Si hubiera habido otra bruja presente, lo habría percibido.
Recuerdo distintamente que todas las sirvientes que asistían eran meras mortales; ninguna otra bruja se escondía entre ellas.
Yorian levantó una ceja con intriga —¿Ausente durante el nacimiento, pero te encontraste con ella después?
Evanthe asintió gravemente.
—De hecho.
Me crucé con esa bruja más tarde.
Esta revelación dejó a Drayce sorprendido.
—Madre —intervino, la incredulidad evidente en su tono—, ¿te has cruzado con esa bruja malvada antes?
La mirada de Evanthe se volvió distante, perdida en un pasado cargado de complejidades.
—Aproximadamente dos semanas después del nacimiento de Oriana, sentí la necesidad de evaluar su bienestar.
Sin embargo, al llegar a la residencia Verner, me encontré con una escena sombría.
El Señor Verner sostenía a su hija enferma, su fuerza vital disminuyendo.
Aunque intenté intervenir y salvar su vida, mis esfuerzos resultaron inútiles.
En sus últimos momentos, Amaya me informó sobre Edna e imploró que protegiera a su hija.
Ayudé a Philip Verner a partir de la capital, asegurando su seguridad.
—Más tarde, fui a ver a Edna, que estaba atrapada por Amaya.
No pude matarla ni hacerle daño debido a la maldición de sangre que afligía a la familia real.
Pero había lanzado un hechizo sobre ella que no afectaría a la familia real.

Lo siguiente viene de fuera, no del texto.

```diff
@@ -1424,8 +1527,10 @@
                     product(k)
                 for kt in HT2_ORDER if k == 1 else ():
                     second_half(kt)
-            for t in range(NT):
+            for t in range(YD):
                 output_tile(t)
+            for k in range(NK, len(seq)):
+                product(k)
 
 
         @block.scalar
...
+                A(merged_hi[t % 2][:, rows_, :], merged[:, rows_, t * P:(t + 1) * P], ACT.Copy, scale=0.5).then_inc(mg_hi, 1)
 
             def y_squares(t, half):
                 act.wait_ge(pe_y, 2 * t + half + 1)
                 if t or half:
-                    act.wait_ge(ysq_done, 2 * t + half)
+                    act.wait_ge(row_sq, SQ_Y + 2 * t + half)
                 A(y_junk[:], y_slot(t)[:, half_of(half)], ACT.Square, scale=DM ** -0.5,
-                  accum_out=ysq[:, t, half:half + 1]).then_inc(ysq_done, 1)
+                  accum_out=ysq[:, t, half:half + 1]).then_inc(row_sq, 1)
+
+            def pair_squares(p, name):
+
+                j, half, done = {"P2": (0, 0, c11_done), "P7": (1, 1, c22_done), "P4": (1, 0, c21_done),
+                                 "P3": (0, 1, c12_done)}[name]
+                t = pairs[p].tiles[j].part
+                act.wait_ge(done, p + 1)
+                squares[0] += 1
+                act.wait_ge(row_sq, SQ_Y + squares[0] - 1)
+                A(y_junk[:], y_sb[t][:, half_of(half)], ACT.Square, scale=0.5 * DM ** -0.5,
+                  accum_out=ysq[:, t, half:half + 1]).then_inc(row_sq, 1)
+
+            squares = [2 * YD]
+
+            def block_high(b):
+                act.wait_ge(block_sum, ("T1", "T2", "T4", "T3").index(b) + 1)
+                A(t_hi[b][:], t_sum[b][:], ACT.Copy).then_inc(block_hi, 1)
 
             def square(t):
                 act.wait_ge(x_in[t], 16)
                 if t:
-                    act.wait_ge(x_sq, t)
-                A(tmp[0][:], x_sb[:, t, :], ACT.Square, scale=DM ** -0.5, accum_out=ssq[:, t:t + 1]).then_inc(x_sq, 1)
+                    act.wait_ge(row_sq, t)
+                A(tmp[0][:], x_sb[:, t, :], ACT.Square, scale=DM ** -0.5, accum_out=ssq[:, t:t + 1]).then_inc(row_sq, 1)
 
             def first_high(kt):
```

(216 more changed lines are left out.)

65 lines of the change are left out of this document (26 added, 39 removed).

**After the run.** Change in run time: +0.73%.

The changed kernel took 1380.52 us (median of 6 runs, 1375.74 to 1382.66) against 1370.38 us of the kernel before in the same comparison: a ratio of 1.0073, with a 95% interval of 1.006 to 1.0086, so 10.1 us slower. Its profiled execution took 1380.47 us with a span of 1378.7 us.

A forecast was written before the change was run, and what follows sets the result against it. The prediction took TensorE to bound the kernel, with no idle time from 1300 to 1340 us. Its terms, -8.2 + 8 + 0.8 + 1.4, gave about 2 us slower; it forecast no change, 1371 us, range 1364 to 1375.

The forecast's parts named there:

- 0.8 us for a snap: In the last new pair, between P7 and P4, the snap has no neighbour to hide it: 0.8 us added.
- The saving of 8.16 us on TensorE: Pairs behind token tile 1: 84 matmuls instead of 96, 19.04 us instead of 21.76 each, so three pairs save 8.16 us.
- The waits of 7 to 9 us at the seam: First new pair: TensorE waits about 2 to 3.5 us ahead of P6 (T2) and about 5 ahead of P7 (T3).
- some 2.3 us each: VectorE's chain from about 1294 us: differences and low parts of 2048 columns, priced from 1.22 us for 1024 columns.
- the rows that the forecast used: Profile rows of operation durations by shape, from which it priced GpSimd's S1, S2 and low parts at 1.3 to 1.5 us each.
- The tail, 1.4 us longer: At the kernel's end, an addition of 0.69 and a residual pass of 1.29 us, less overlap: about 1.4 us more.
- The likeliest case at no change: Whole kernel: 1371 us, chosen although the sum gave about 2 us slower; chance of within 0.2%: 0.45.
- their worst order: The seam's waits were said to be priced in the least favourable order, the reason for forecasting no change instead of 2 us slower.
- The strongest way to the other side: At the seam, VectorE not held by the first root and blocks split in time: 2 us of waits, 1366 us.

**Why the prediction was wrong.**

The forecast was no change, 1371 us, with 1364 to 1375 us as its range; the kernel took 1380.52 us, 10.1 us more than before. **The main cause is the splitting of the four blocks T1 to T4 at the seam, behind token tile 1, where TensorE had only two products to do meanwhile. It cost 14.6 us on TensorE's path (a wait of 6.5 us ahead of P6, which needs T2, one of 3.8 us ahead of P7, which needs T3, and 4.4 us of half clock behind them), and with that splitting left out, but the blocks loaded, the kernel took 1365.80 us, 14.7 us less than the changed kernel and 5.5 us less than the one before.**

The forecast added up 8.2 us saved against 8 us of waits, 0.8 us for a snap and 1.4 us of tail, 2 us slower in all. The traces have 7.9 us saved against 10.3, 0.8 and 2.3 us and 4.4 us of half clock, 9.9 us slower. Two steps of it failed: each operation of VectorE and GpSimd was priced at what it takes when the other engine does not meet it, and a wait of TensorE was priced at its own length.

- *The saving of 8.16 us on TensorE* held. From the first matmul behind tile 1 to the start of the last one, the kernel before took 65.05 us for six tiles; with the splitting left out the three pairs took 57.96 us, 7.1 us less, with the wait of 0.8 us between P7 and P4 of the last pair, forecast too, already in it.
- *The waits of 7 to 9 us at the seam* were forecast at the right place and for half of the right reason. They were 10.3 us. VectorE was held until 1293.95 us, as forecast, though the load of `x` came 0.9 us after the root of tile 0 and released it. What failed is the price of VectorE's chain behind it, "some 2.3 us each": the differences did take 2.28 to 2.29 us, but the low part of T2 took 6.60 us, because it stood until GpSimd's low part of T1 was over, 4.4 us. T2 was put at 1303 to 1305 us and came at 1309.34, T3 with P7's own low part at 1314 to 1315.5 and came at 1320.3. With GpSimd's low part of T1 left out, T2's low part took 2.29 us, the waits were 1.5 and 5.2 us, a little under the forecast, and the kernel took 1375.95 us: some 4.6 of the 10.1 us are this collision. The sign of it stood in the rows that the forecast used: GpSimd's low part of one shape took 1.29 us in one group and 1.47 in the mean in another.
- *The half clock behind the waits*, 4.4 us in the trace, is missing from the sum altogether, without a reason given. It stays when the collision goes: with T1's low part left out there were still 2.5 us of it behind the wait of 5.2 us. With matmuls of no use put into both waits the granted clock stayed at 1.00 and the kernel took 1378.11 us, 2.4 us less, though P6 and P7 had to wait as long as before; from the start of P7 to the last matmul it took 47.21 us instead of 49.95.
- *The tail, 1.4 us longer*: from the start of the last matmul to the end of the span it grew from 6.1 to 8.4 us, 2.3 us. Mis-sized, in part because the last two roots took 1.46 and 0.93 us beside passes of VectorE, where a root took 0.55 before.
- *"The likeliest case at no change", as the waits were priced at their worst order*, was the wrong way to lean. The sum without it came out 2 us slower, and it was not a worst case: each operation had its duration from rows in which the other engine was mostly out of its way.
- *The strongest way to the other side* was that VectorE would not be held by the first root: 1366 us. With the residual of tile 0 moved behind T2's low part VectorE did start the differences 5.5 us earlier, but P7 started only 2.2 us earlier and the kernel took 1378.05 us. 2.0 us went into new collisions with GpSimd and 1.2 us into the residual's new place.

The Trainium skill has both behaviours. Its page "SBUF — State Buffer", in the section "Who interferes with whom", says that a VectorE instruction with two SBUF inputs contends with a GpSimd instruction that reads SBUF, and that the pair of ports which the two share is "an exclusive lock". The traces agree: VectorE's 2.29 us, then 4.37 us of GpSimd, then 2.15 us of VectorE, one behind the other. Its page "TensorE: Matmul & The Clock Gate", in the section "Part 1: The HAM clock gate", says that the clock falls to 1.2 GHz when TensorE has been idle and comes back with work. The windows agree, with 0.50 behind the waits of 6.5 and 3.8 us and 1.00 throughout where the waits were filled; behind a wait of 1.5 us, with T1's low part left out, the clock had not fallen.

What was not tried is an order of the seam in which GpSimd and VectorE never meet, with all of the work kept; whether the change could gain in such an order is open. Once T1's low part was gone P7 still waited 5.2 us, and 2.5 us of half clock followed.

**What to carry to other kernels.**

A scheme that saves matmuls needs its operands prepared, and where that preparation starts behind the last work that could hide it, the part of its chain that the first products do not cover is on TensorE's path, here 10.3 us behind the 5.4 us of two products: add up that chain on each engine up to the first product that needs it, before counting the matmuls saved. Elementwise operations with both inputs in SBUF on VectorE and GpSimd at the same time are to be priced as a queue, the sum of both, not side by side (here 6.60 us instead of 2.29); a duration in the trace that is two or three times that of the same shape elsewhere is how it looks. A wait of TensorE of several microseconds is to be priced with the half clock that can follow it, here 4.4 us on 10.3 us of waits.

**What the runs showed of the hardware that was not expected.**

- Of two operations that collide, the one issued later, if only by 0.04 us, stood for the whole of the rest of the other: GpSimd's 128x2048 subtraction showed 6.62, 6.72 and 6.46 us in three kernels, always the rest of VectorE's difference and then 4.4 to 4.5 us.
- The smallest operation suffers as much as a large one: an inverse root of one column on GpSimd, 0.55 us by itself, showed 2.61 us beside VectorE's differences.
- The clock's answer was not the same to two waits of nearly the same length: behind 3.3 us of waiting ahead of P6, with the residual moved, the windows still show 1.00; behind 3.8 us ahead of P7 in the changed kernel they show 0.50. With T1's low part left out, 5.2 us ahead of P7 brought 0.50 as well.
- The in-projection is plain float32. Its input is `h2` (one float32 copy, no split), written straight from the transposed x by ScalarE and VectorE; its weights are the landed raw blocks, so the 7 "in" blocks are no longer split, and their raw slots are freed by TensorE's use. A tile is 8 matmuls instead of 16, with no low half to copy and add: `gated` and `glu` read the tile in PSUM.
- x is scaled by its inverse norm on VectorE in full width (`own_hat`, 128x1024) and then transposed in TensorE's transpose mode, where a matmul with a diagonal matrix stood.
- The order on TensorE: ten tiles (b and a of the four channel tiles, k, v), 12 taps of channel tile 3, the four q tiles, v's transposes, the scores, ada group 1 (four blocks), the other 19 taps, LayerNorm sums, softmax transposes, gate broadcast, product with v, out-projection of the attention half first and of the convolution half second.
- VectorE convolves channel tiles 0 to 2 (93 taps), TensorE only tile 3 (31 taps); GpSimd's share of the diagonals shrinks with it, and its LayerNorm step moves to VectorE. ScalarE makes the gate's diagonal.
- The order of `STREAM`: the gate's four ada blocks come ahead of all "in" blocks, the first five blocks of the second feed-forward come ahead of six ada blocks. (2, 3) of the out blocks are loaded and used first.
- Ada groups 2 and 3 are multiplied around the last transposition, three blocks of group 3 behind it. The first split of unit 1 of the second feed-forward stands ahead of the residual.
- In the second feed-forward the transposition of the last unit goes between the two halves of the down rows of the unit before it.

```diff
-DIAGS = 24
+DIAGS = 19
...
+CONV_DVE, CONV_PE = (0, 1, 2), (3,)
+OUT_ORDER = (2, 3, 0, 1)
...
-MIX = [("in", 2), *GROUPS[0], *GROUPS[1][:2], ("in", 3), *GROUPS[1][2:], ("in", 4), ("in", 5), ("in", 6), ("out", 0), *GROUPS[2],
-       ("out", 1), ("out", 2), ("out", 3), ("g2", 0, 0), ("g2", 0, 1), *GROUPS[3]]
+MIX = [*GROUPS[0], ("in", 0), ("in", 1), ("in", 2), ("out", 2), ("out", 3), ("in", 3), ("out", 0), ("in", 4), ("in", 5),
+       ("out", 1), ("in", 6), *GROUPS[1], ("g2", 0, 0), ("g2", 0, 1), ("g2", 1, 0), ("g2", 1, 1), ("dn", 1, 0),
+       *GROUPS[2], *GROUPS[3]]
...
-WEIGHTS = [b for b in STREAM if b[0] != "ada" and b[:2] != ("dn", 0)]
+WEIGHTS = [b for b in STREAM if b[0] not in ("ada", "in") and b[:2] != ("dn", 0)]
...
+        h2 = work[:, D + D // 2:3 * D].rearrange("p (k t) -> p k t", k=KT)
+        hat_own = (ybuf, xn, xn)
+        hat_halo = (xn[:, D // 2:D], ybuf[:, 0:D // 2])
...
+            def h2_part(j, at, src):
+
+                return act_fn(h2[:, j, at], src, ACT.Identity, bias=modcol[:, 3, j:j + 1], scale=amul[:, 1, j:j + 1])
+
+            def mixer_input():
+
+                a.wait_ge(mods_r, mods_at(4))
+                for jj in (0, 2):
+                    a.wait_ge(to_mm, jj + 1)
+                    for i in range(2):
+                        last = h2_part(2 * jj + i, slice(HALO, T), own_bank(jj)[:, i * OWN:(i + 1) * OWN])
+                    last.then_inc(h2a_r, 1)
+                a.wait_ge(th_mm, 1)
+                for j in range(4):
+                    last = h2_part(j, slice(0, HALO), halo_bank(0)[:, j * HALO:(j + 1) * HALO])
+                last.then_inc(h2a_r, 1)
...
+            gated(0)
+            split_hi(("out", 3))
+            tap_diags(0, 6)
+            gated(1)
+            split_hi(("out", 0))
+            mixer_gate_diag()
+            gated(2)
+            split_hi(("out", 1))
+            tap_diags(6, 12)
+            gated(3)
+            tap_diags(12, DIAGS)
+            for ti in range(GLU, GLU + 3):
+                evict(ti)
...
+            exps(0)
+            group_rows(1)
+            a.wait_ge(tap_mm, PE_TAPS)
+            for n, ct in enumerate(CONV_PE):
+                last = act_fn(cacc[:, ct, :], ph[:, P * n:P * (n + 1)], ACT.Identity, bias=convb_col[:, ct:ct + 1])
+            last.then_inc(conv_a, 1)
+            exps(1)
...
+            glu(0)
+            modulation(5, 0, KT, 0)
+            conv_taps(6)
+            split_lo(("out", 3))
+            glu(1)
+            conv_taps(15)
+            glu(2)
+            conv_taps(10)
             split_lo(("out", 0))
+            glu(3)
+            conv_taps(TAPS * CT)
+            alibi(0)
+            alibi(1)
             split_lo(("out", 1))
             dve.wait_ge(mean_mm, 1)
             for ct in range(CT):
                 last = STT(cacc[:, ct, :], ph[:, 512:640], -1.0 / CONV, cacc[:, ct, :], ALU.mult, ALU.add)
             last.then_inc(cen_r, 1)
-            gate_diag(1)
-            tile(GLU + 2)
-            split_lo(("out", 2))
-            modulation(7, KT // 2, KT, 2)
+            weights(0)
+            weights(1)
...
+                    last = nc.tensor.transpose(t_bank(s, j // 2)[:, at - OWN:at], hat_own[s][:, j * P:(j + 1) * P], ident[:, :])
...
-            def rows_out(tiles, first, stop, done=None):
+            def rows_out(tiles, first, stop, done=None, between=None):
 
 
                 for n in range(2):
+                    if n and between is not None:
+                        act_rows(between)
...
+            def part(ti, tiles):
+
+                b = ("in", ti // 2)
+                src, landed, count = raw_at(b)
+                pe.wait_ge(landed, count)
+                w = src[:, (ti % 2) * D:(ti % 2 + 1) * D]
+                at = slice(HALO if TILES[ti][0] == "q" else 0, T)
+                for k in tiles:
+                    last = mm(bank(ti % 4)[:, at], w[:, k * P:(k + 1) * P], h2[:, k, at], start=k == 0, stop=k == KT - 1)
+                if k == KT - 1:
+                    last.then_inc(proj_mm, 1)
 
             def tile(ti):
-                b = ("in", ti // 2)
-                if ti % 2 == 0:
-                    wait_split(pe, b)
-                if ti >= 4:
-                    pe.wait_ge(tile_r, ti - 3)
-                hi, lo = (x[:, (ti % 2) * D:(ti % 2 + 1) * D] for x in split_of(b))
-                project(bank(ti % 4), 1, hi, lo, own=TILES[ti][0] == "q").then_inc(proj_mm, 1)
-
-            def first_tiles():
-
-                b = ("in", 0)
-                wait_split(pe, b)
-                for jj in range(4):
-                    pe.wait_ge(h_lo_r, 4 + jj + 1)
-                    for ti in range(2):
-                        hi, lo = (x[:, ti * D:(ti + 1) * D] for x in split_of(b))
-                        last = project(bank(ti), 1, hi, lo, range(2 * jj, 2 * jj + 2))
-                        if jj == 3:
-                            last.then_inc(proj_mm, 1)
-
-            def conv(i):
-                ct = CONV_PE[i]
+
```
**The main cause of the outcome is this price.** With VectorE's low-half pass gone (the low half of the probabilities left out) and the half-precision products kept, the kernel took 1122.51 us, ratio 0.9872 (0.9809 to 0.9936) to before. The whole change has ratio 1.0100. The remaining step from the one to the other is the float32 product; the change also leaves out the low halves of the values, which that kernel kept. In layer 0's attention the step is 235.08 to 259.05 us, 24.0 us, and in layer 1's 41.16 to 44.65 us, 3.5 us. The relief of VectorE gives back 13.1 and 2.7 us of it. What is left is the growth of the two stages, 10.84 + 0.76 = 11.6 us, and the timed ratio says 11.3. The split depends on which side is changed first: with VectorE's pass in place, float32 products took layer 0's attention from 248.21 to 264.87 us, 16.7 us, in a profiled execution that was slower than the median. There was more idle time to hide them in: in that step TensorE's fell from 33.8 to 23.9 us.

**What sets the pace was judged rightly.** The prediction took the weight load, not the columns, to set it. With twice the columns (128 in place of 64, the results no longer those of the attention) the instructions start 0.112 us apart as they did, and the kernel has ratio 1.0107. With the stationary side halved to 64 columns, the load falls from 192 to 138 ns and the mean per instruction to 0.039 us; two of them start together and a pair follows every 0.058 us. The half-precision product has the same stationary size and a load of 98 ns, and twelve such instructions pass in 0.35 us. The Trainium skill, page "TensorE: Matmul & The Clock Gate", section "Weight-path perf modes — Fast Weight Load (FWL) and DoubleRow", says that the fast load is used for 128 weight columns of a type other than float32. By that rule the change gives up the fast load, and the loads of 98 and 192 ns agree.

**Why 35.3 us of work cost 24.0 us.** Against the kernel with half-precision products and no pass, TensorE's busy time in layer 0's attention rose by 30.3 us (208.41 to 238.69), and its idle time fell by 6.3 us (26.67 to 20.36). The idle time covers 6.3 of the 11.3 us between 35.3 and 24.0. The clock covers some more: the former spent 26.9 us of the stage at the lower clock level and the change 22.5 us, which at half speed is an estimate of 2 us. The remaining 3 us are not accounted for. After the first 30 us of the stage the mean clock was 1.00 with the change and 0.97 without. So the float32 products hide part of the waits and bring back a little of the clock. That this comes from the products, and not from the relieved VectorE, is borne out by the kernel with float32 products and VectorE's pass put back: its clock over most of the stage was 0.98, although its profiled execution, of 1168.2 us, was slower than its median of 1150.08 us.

Ese hechizo estaba destinado a pudrir su cuerpo poco a poco cada día con el tiempo y un día ella misma se odiaría por su horrenda apariencia.
Las brujas, sean negras o blancas, son criaturas orgullosas y aficionadas a la belleza.
Ser fea es algo que nunca desearían.
Ese hechizo iría deteriorando su semblante diariamente, asegurando que su reflejo se convirtiera en un testimonio de su corrupción interna.
Una pizca de diversión jugueteaba en los labios de Yorian.
—Ah, así que mis sospechas estaban justificadas.
La figura velada, oculta bajo esas prendas oscuras, fue obra tuya.
La voz de Evanthe tenía un filo de acero.
—Mi enojo dictó mis acciones.
Quería que ella despreciara el mismo rostro que contemplaba.
Yorian asintió, conectando los puntos.
—Elucida su implacable búsqueda del cuerpo de Oriana —preguntó—.
Después, ¿no fuiste a verlos?
La voz de Evanthe llevaba el peso de las cargas no dichas.
—En ese tiempo, enfrenté mis propios juicios, decisiones que me llevaron por un camino donde no pude intervenir en su destino, permitiéndoles trazar sus propias sendas —su mirada evitaba la de Drayce, el dolor de decisiones pasadas evidente en su vista.
El silencio de Drayce era elocuente.
Recordaba demasiado bien las dificultades a las que se refería: el momento desgarrador al que fue testigo, viendo a su madre saltar al río, sacrificándose por razones con las que aún lidiaba.
El recuerdo era una herida cruda, y por un momento cerró los ojos, intentando templar la oleada de emociones que evocaba.
Percibiendo la tensión palpable, Yorian buscó cambiar de conversación.
—Hablando de encuentros, he oído rumores de tu reunión con un joven Príncipe Arlan.
Evanthe asintió, sus pensamientos volviendo atrás.
—De hecho, durante una de mis visitas, me topé con él y discerní su verdadera estirpe.
Drayce y Yorian intercambiaron miradas de entendimiento, habiendo reconstruido el relato por sí mismos a partir de lo que Arlan les había contado.
Arlan les había contado lo que pasó esa noche cuando Evanthe lo visitó y no había nada más que preguntar.